### DATASET EXCERPTS
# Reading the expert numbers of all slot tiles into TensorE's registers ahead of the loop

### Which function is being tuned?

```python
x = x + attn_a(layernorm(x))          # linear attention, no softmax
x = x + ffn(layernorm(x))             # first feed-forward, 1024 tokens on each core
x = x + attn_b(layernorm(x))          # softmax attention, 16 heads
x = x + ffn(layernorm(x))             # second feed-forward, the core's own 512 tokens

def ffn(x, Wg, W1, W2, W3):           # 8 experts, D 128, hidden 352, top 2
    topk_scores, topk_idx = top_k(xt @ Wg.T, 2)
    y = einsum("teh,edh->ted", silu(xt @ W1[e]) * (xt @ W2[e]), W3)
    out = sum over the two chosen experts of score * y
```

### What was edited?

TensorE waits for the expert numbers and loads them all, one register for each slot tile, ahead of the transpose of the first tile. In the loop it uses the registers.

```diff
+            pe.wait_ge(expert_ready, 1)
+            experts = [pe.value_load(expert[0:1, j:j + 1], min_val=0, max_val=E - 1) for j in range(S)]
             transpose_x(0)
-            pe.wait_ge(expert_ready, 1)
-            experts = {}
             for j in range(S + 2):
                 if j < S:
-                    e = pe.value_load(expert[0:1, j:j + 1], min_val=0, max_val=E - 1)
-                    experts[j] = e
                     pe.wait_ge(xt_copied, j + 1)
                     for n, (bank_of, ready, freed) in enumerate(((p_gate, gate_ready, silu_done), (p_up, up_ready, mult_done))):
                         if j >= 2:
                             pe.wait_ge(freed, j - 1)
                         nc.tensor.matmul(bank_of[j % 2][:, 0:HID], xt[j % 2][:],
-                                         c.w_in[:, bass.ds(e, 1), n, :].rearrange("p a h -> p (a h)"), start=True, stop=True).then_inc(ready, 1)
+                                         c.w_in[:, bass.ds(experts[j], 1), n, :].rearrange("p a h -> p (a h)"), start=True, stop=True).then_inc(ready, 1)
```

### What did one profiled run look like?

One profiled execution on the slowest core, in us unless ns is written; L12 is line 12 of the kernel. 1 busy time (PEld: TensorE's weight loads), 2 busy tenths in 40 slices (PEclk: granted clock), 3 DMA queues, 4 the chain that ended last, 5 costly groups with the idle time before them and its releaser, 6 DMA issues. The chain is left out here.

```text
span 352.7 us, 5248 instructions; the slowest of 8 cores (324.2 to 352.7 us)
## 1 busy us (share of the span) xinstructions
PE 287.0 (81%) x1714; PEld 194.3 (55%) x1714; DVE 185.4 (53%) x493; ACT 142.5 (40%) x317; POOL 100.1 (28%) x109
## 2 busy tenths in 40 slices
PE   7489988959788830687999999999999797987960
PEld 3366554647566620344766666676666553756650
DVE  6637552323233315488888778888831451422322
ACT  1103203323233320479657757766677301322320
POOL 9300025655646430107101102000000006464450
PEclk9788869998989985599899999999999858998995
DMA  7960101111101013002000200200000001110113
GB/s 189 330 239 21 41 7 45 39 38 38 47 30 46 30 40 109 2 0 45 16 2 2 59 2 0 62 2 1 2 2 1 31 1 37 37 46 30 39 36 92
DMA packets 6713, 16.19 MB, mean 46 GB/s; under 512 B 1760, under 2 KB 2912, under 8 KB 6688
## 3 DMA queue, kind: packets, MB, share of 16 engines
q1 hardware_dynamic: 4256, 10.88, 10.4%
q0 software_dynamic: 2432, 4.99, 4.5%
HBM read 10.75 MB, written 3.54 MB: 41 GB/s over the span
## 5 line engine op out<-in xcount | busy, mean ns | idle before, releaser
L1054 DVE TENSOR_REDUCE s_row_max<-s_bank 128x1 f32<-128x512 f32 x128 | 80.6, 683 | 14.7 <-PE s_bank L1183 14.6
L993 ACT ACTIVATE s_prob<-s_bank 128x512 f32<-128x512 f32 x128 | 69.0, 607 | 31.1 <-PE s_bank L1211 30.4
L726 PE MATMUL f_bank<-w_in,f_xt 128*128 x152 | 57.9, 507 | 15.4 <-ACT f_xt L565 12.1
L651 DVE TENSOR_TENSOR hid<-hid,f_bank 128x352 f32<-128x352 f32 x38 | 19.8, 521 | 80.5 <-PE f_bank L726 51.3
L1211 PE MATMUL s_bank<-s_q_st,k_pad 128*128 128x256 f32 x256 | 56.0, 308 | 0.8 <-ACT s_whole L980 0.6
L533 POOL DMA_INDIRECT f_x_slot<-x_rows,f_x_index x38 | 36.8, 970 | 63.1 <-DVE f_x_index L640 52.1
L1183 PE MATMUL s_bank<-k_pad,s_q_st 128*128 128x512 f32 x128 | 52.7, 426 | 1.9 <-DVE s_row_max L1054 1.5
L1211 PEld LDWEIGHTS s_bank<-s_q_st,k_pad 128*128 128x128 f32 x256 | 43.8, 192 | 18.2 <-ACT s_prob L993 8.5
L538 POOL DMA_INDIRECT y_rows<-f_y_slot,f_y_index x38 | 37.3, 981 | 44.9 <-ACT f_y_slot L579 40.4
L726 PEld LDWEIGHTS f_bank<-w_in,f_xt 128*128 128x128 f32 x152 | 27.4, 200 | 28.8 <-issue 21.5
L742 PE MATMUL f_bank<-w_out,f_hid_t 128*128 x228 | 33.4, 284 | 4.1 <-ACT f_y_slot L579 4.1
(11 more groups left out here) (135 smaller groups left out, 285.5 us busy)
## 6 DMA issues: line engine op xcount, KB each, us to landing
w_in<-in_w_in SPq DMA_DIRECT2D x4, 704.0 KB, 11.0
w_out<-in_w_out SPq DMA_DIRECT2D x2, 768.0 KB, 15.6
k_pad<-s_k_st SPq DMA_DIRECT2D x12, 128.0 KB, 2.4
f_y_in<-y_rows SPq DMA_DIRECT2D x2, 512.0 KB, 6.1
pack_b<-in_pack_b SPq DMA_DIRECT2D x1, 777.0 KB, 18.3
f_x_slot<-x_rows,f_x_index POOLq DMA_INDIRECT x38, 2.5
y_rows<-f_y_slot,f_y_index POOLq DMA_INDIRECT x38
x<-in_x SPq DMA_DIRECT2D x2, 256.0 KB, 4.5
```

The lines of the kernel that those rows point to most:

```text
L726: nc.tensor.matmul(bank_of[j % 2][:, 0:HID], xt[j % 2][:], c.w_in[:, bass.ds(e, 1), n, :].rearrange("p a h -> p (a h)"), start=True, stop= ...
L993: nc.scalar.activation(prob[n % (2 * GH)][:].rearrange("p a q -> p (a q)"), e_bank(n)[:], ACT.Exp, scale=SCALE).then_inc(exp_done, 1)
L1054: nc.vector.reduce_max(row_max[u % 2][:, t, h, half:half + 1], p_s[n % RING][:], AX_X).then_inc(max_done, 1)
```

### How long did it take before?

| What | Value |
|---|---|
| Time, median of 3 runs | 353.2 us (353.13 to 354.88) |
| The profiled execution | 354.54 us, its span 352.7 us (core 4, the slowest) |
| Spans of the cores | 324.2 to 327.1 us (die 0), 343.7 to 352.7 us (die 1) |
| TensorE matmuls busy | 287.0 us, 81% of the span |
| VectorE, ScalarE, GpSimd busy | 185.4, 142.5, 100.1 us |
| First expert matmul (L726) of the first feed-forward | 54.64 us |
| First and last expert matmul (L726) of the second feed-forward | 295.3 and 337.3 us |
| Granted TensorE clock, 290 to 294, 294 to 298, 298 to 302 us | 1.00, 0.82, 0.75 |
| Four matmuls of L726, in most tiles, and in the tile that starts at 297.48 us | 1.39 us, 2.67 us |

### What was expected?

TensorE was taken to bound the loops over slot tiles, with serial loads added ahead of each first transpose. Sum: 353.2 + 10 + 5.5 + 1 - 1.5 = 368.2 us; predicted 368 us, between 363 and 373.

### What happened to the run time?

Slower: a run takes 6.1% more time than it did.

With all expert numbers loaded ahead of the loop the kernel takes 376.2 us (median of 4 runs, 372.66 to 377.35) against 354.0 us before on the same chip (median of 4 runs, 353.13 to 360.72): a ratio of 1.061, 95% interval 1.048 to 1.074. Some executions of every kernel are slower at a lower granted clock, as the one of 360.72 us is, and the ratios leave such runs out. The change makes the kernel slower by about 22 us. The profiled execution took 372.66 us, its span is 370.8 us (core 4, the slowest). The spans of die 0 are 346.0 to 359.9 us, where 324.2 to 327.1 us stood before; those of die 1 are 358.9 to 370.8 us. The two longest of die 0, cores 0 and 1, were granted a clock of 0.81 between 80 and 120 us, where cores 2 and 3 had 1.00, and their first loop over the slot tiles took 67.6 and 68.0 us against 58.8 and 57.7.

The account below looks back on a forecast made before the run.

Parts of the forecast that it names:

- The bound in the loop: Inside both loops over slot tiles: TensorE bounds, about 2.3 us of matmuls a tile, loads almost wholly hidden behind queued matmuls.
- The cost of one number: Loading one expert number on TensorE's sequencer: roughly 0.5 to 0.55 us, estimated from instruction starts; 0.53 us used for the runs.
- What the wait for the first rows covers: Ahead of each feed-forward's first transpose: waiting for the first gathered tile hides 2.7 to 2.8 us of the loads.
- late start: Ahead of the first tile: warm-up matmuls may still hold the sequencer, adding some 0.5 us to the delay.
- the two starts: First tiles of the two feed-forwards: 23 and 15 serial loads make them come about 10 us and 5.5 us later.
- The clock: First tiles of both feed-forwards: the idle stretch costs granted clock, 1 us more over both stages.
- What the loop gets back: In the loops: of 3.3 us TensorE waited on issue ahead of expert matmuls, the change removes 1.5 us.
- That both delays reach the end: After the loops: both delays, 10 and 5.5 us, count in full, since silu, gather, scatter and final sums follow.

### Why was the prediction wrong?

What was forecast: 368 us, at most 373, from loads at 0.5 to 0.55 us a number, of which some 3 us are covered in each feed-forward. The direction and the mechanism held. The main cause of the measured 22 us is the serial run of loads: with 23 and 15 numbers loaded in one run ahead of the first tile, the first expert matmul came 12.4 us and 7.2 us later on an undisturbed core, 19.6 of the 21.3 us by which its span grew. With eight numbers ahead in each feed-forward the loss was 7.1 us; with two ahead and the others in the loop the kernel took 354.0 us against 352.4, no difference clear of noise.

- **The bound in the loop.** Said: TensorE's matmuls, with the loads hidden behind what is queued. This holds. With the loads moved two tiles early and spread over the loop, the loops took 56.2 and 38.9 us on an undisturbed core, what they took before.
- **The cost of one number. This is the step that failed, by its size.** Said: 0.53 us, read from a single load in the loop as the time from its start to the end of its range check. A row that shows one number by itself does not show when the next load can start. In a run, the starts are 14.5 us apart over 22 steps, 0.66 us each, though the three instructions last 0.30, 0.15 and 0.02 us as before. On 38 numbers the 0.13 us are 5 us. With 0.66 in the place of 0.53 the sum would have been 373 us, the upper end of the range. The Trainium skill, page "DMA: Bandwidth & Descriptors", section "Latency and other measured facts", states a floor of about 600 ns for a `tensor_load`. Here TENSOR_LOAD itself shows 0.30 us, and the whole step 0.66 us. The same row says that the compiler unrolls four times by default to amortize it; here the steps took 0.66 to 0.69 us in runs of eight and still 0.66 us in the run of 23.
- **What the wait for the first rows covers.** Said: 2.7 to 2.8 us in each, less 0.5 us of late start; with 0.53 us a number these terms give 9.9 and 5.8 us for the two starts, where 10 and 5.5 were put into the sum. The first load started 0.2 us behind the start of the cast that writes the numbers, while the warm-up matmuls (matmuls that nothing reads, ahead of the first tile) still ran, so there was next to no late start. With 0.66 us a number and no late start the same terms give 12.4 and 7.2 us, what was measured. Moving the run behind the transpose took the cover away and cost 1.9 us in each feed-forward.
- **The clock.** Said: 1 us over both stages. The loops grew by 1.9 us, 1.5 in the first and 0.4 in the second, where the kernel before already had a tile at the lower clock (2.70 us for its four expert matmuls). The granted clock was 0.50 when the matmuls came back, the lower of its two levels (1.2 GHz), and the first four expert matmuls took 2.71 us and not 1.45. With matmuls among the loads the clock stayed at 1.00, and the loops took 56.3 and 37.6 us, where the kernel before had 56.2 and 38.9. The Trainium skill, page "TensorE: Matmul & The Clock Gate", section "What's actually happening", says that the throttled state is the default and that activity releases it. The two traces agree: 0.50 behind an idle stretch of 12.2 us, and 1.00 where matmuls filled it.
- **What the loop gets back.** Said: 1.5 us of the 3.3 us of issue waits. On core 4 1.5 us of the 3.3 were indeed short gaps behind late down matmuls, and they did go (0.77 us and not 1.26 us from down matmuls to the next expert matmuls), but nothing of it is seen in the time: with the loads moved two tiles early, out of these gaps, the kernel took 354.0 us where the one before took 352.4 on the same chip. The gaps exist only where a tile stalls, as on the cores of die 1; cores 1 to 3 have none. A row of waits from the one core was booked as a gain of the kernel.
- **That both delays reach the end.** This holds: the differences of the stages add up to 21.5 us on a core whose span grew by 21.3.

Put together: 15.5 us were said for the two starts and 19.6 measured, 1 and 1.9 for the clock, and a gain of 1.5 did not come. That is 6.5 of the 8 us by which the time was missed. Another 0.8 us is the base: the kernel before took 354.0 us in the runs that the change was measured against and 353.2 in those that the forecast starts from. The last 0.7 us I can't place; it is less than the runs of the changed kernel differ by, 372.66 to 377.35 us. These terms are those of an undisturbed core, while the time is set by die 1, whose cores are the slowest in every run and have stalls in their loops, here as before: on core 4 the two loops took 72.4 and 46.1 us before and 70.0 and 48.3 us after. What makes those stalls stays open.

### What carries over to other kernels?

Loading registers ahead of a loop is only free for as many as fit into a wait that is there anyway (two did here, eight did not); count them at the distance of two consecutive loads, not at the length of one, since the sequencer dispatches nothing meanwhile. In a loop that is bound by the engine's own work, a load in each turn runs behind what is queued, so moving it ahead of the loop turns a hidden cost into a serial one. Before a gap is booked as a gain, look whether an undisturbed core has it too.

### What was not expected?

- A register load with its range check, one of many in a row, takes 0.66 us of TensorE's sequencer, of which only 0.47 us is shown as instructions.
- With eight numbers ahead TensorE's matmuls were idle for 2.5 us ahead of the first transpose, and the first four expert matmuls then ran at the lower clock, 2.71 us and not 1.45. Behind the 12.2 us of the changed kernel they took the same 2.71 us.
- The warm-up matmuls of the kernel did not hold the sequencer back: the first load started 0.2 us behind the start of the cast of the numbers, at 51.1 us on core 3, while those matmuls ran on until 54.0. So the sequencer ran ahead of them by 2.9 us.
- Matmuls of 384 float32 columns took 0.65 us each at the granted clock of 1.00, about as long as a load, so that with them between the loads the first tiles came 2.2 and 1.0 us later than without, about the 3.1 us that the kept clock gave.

### TASK REQUIREMENTS
Across the data, pull every line containing the string "share".

### SOLVED PROBLEM
## 1 busy us (share of the span) xinstructions
## 3 DMA queue, kind: packets, MB, share of 16 engines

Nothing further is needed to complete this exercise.